ARTICLE 11: SEVERABILITY
If any individual or more terms of this Agreement is found to be invalid or unenforceable by any legal or regulatory body of competent jurisdiction, such finding will be limited solely to such invalid or unenforceable term or terms, without affecting the remaining parts of such individual term, or any other part of this Agreement, in the manner that this Agreement shall otherwise remain in full force and effect.
ARTICLE 12: TERM AND TERMINATION
a. This Agreement shall be valid and in full force as of the date it is signed by You and shall remain in full force and enforceability up until the end of its term, termination, recession, or exhaustion/frustration.
b. In the event that you breach any of the terms of this Agreement or any other agreement with Meashots, the latter shall have the right to terminate your account without further notice and without prejudice to Meashots’ other rights whether stated in a contract, at law, and/or equity.
c. Meashots shall be under no obligation to refund any fees paid by you in the event that your account is terminated by reason of a breach.
ARTICLE 13: APPLICABLE LAW AND DISPUTE RESOLUTION
a. Applicable Law
The formation, validity, interpretation, execution, breach, termination and enforcement as well as any matter in any manner related to this Agreement shall be governed by the laws of the UAE (without reference to the choice of law doctrine).
b. Dispute Resolution
Any legal action or proceeding concerning the formation, validity, execution, interpretation, breach, termination and/or enforcement of this Agreement as well as any and all matters arising out of or in any manner related hereto shall be resolved in pursuance to the arbitration rules of the Cairo Regional Center for International Commercial Arbitration in effect when the arbitration request is filed. The arbitration panel shall be formed of a sole arbitrator to be appointed by the Center without any interference from the Parties whom hereby agree to waive any right of appointment of the arbitrator to the benefit of the Center. The seat of arbitration shall be UAE. The venue of the arbitration shall Cairo Egypt. The language of the arbitration shall be the English language. The award shall be issued in the English language accompanied by an Arabic translation made by the Center. The award shall be final and binding on both Parties. The losing Party shall bear all costs and expenses related to the arbitration including without limitation to attorney’s and legal representation fees.
In the event that you use fraudulent credit card information to open an account or otherwise engage in any criminal activity affecting Meashots, Meashots will promptly file a complaint with the competent authorities in the UAE.
You agree that service of process in any actions, controversies and disputes arising from or relating to this Agreement may be effected by email or by mailing a copy thereof by registered or certified mail (or any substantially similar form of mail), postage prepaid, to the other party; however, nothing herein shall affect the right to effect service of process in any other manner permitted by law.

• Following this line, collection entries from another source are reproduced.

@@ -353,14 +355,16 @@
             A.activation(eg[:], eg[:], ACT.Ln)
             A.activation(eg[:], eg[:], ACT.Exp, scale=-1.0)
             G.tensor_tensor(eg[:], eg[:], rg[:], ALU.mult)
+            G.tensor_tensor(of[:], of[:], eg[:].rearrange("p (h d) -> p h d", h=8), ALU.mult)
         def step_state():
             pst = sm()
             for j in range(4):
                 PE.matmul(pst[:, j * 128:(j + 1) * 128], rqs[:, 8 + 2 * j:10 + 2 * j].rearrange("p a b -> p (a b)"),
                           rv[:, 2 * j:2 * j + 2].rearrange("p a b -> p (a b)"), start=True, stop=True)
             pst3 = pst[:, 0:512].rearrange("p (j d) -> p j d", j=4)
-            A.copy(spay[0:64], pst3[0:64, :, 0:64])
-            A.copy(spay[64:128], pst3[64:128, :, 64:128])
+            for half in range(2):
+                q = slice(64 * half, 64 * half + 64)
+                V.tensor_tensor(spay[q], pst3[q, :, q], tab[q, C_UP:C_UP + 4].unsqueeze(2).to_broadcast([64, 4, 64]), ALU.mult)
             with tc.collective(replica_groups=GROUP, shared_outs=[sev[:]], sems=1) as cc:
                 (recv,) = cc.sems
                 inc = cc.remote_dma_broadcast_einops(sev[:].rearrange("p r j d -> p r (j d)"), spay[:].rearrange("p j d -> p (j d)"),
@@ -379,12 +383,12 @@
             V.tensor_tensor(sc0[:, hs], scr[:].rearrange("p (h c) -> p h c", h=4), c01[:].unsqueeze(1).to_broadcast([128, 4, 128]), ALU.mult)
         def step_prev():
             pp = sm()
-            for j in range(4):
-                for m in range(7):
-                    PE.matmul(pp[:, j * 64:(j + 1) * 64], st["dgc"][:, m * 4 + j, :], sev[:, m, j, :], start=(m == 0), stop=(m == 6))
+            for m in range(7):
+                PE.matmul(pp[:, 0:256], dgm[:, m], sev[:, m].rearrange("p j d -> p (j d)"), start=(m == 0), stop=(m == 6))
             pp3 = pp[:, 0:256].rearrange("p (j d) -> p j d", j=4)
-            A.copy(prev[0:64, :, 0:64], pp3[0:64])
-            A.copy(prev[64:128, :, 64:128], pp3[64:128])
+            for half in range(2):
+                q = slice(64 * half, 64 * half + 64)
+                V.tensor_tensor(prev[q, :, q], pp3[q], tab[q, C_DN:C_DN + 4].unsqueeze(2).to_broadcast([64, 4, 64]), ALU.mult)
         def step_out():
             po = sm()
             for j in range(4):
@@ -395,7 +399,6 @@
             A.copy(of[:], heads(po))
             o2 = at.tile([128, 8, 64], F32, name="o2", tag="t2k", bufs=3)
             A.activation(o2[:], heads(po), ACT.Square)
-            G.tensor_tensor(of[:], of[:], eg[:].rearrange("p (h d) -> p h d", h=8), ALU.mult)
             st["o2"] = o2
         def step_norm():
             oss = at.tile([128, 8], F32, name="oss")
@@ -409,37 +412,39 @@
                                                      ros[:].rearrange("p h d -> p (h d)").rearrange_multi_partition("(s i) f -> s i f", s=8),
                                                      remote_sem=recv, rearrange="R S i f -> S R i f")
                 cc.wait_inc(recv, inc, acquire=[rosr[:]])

ARTICLE 14: LANGUAGES OF THE AGREEMENT
This Agreement is drawn originally in the English language and Meashots furnishes an accompanied translation hereto in the Arabic language. However, such translation is furnished for convenience purposes only; in case of any inconsistency and/or discrepancy between both languages the prevailing language shall be the English language.
ARTICLE 15: ACKNOWLEDGEMENT
ARTICLE 16: NO WAIVER
Meashots’ failure to insist upon or enforce strict performance of any provision of this Agreement shall not be construed, understood, or held as a waiver of any provision or right.
ARTICLE 17: AMENDMENT
This Agreement may solely be amended by Meashots through serving you a writteb notification.